September 13, 2010

Diabetes Drug Interactions Can Harm You

One of the most disturbing things about now doctors practice medicine today is that they very often don't know about the way that the different drugs they prescribe interact with each other, and some of these interactions can be quite dangerous.

I learned this the hard way over the past few months.

I had long known that Dr. Andrew Hattersley, who is the world expert on the form of MODY diabetes I appear to have, believes that long term people with MODY do better on insulin stimulating drugs like Sulfonylureas.

For years I ignored this, as the tiniest dose of a Sulf drug caused me to hypo dramatically. Then I ran into some new data which suggested why this might be true: it turns out that a substance, C-peptide, which is a by-product of insulin secretion, by the beta cell may play a protective function for nerves. When we inject insulin, we don't get that C-peptide.

So last winter, after years of doing very well on low dose fast acting insulin at meal time, I decided to switch to the one, much milder, insulin stimulating drug that I'd learned in the past I could take without hypoing, Prandin.
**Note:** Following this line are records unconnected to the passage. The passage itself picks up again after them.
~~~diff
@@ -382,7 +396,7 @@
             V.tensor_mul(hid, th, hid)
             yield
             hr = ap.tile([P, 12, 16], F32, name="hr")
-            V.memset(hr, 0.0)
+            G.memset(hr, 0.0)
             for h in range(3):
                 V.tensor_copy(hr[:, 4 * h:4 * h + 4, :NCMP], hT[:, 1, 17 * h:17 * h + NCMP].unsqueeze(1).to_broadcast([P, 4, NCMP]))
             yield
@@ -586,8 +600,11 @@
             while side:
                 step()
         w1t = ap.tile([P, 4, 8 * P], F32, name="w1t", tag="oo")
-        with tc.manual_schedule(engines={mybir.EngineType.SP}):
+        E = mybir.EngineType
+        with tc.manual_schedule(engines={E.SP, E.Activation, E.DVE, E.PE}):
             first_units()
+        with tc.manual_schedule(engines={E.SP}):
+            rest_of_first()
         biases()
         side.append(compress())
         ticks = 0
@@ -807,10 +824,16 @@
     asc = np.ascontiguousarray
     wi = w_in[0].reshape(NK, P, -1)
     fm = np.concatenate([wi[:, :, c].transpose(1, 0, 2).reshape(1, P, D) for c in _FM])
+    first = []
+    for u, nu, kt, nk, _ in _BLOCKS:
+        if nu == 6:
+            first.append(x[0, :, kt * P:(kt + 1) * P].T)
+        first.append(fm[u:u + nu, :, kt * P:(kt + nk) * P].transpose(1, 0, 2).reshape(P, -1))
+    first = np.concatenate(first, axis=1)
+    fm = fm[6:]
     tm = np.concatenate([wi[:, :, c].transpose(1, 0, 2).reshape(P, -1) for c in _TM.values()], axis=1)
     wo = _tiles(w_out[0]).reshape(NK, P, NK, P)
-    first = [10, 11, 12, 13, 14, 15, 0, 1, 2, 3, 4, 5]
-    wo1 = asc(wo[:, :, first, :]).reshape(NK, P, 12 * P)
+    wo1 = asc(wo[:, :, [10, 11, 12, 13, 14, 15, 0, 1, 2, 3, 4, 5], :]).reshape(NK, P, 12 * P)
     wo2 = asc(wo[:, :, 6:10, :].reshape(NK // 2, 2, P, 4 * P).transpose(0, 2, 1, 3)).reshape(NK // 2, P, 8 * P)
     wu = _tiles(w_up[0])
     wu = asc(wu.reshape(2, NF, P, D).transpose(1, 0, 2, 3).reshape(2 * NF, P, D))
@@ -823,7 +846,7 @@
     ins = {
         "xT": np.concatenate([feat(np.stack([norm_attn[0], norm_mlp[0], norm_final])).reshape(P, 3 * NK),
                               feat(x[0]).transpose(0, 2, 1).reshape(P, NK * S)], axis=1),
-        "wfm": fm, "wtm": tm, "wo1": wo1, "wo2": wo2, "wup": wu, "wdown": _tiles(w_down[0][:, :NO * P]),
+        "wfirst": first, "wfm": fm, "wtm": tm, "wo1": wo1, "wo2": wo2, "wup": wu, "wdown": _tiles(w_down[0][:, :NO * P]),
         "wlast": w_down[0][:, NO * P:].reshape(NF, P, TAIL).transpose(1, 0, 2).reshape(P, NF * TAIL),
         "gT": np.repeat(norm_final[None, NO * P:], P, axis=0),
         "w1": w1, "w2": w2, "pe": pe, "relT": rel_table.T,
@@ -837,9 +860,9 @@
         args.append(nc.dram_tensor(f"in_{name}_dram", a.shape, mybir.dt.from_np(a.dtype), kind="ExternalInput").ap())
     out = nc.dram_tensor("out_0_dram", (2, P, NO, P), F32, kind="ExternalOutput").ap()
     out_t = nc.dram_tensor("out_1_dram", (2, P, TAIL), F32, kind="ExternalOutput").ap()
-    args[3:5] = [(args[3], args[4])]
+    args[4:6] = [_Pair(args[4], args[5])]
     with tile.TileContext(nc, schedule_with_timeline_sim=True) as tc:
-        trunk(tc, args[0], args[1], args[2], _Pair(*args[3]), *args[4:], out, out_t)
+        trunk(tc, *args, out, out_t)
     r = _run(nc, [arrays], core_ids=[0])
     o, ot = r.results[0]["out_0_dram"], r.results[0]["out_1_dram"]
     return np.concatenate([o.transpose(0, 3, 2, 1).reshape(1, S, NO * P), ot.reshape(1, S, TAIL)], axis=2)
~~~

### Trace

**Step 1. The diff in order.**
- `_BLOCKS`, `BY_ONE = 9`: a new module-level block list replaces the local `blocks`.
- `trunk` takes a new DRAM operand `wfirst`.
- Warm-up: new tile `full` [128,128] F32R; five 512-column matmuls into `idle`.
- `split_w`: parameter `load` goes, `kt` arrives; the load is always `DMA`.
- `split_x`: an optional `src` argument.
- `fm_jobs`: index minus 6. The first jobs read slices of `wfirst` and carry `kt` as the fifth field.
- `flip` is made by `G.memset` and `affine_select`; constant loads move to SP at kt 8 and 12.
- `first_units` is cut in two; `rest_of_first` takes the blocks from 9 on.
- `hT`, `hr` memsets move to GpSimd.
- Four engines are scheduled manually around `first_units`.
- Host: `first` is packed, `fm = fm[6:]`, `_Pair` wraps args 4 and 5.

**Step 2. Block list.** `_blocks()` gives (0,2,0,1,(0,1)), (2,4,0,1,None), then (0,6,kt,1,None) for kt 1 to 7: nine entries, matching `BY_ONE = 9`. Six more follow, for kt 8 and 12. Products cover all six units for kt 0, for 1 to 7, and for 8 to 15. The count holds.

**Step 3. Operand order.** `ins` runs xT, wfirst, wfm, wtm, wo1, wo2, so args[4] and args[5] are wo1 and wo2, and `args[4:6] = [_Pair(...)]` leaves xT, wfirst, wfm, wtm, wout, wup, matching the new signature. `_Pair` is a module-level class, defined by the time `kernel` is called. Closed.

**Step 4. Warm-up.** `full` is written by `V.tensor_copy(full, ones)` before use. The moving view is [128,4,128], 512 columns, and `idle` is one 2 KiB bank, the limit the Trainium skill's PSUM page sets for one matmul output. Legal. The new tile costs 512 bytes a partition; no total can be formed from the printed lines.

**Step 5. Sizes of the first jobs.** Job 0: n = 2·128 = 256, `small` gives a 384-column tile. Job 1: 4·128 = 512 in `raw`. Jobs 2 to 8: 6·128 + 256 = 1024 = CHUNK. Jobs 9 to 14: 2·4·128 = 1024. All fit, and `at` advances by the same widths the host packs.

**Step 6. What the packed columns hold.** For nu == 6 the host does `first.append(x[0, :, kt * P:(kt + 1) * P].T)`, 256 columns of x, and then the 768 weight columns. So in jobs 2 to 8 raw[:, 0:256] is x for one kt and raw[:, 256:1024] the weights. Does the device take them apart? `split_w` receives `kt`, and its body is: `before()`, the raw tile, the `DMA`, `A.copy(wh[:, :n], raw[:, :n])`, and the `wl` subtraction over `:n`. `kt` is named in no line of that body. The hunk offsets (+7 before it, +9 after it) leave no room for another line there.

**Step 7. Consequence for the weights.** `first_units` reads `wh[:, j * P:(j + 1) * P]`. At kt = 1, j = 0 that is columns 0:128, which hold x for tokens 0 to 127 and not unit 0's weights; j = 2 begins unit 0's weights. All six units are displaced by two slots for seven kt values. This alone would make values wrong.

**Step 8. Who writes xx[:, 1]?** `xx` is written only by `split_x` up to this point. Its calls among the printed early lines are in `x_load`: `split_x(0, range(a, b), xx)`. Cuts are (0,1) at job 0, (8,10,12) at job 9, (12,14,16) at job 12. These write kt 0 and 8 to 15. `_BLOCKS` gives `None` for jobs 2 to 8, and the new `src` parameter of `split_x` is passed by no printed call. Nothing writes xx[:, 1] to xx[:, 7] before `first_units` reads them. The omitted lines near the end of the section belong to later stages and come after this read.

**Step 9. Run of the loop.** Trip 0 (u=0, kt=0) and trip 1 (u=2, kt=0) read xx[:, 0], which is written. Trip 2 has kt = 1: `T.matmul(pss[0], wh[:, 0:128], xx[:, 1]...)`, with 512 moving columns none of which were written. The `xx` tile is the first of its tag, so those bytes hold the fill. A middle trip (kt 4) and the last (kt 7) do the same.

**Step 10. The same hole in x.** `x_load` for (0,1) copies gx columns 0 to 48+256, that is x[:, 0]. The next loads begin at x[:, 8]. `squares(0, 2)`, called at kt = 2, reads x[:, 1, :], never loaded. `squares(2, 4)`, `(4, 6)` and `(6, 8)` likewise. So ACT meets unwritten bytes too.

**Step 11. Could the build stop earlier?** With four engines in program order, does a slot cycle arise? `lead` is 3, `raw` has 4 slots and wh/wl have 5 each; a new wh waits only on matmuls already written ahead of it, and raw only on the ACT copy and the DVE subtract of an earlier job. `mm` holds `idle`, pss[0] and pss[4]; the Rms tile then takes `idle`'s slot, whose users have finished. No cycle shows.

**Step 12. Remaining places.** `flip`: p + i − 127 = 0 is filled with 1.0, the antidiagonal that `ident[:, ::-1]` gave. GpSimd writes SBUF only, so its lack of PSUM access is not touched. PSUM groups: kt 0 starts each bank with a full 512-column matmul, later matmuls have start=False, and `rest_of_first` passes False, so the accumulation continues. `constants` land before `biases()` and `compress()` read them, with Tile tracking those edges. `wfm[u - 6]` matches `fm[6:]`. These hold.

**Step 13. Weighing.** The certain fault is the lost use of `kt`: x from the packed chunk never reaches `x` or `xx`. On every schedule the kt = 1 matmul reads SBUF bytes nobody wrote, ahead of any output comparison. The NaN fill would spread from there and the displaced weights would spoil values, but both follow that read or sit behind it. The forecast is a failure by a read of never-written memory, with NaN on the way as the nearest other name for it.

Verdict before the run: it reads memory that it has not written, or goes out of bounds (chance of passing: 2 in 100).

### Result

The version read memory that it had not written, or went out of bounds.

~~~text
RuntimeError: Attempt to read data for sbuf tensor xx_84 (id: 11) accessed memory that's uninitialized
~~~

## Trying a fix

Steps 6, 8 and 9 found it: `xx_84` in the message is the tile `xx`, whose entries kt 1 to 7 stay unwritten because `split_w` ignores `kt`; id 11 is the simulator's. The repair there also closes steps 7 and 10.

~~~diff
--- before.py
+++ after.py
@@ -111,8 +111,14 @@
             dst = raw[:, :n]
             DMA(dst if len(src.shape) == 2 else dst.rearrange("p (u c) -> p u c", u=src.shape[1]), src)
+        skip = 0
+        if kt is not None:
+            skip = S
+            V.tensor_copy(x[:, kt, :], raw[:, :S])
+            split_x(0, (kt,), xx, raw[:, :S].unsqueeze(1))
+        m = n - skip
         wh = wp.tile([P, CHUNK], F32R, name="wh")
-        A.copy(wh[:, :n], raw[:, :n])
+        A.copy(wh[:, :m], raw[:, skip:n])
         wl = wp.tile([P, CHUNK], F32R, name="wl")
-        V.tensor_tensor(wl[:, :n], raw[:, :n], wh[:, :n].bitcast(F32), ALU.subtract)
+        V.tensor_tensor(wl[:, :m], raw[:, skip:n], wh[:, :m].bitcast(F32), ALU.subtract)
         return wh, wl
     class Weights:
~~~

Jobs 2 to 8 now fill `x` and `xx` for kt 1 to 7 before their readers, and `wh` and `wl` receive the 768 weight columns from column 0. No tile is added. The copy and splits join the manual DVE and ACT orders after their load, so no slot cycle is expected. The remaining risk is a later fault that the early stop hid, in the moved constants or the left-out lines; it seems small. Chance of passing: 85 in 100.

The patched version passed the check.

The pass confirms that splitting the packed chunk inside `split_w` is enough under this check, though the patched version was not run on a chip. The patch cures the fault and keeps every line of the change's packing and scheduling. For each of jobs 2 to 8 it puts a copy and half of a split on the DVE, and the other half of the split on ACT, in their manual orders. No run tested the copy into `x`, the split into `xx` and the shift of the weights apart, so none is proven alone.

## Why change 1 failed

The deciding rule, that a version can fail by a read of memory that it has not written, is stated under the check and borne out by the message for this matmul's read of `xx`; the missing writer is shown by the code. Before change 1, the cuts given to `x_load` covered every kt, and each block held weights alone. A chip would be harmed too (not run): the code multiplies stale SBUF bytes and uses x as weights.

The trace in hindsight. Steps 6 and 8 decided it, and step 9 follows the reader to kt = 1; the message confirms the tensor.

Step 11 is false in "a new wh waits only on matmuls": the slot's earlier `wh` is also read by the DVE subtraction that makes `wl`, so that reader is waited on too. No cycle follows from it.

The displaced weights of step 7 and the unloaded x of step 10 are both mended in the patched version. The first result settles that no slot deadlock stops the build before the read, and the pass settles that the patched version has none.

Prandin is marketed with the information that it is very short acting--and is out of the body in about 3 hours. I had tried it a few years ago and this seemed to be the case.

What I didn't know--and learned the very hard way--is that this is only true if you take Prandin alone--without Metformin. If you combine the two, it turns out that the Metformin blocks the mechanism in the liver that eliminates Prandin and the drug ends up being much, much more potent.

Very oddly, this interaction is not listed in the "drug interaction" section of the Prandin Prescribing Information insert. You learn it only by paying attention to a chart displayed in the clinical trial section of the Prescribing Information.

It is there that we learn that, over a 4-5 month period, people taking Prandin alone saw their blood fasting blood sugar rise by an of 8 mg/dl, and people taking Metformin alone saw an average drop in their fasting blood sugar of 4.5 mg/dl, but people taking both drugs simultaneously experienced an average decline in fasting blood sugar of 39.2 mg/dl--almost ten times as much as with Metformin alone!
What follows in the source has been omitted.